In the early days of GPGPU, floating-point calculations were a challenge. At first, double-precision operations weren’t fully available. There were also issues with the accuracy of operations and error-handling in the math libraries. Even today, single-precision floating-point operations are faster than double-precision operations and always will be. It might be necessary to put some effort into establishing what precision your calculations need and whether the GPU can really do those faster than the CPU. In general, GPUs are converging to offer double-precision math and moving toward IEEE 754-compliant math, in addition to the quick-and-dirty math that they have supported in earlier generations of hardware.

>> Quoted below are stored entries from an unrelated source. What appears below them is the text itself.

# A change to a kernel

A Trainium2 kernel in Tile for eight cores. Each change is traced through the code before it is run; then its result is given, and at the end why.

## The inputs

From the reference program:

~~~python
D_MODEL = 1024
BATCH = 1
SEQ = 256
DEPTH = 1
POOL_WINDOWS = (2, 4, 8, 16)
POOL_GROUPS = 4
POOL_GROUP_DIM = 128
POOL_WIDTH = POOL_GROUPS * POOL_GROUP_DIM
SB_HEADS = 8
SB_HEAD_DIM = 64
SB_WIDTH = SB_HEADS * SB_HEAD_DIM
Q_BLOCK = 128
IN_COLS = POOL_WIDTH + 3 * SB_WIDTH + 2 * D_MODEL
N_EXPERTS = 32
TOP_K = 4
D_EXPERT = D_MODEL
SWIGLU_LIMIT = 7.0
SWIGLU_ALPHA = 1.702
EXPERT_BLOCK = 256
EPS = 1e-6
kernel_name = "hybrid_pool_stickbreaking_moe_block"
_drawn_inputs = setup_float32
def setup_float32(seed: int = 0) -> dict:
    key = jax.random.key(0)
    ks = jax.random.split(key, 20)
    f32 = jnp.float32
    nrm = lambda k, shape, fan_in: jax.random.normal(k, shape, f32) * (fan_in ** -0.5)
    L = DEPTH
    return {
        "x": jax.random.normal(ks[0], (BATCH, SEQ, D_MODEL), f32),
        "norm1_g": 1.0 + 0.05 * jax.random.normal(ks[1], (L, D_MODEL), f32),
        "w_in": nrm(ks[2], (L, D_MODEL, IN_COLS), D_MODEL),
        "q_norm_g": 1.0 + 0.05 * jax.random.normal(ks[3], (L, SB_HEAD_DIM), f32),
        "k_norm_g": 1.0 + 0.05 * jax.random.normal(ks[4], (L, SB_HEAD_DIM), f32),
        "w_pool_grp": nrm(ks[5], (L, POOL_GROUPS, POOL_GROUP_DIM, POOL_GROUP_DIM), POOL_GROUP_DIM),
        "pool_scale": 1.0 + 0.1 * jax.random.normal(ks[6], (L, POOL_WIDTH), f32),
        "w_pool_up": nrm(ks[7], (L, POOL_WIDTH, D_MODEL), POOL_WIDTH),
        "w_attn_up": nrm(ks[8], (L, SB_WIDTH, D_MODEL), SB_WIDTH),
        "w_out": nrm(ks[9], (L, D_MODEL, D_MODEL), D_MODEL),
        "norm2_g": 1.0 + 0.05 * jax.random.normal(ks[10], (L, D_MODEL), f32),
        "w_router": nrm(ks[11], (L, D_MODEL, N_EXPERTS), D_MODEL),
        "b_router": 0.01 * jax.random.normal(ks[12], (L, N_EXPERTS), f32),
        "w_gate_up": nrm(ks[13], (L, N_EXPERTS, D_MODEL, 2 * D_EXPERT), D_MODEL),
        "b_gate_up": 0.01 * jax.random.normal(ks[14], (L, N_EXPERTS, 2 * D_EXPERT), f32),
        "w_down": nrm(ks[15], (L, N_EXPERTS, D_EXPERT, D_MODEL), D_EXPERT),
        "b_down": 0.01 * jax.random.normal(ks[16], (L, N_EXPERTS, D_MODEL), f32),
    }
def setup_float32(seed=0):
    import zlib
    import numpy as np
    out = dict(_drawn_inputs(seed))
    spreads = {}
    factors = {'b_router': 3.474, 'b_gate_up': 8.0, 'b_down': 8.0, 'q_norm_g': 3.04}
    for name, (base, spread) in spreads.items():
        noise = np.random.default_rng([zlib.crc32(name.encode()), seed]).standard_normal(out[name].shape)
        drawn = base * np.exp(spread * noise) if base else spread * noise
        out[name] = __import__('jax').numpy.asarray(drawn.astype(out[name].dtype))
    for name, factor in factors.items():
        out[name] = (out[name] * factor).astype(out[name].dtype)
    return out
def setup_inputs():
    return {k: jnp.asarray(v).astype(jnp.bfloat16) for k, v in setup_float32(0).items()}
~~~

It is also important to be aware of the time cost of moving input data to the GPU for processing and retrieving output results from the GPU. If this time cost exceeds the savings from processing the data on the GPU, you have complicated your application for no benefit. A GPU-aware profiler is a must to ensure that actual performance improvement is happening with production quantities of data.

Tool choice is significant for mainstream developers. Past GPGPU applications often had a small corps of users who might have also been the developers. As GPGPU moves into the mainstream, developers who are using the GPU for extra processing are also interacting with regular users. These users make requests for enhancements, want their application to adopt features of new platforms as they are released, and might require changes to the underlying business rules or the calculations that are being performed. The programming model, the development environment, and the debugger must all allow the developer to accommodate these kinds of changes. If you must develop different parts of your application in different tools, if your debugger can handle only the CPU (or only the GPU) parts of your application, or if you don’t have a GPU-aware profiler, you will find developing for a heterogeneous environment extraordinarily difficult. Tool sets that are usable for developers who support a single user or who only support themselves as a user are not necessarily usable for developers who support a community of nondeveloper users. What’s more, developers who are new to parallel programming are unlikely to write ideally parallelized code on the first try; tools must support an iterative approach so that developers can learn about the performance of their applications and the consequences of their decisions on algorithms and data structures.

Finally, developers everywhere would love to return to the days of the “free lunch.” If more hardware gets added to the machine or new kinds of hardware are invented, ideally your code could just benefit from that without having to change much—or at all. It might even be possible to benefit from improved hardware using the same executable that was deployed to the old hardware and not even need to recompile.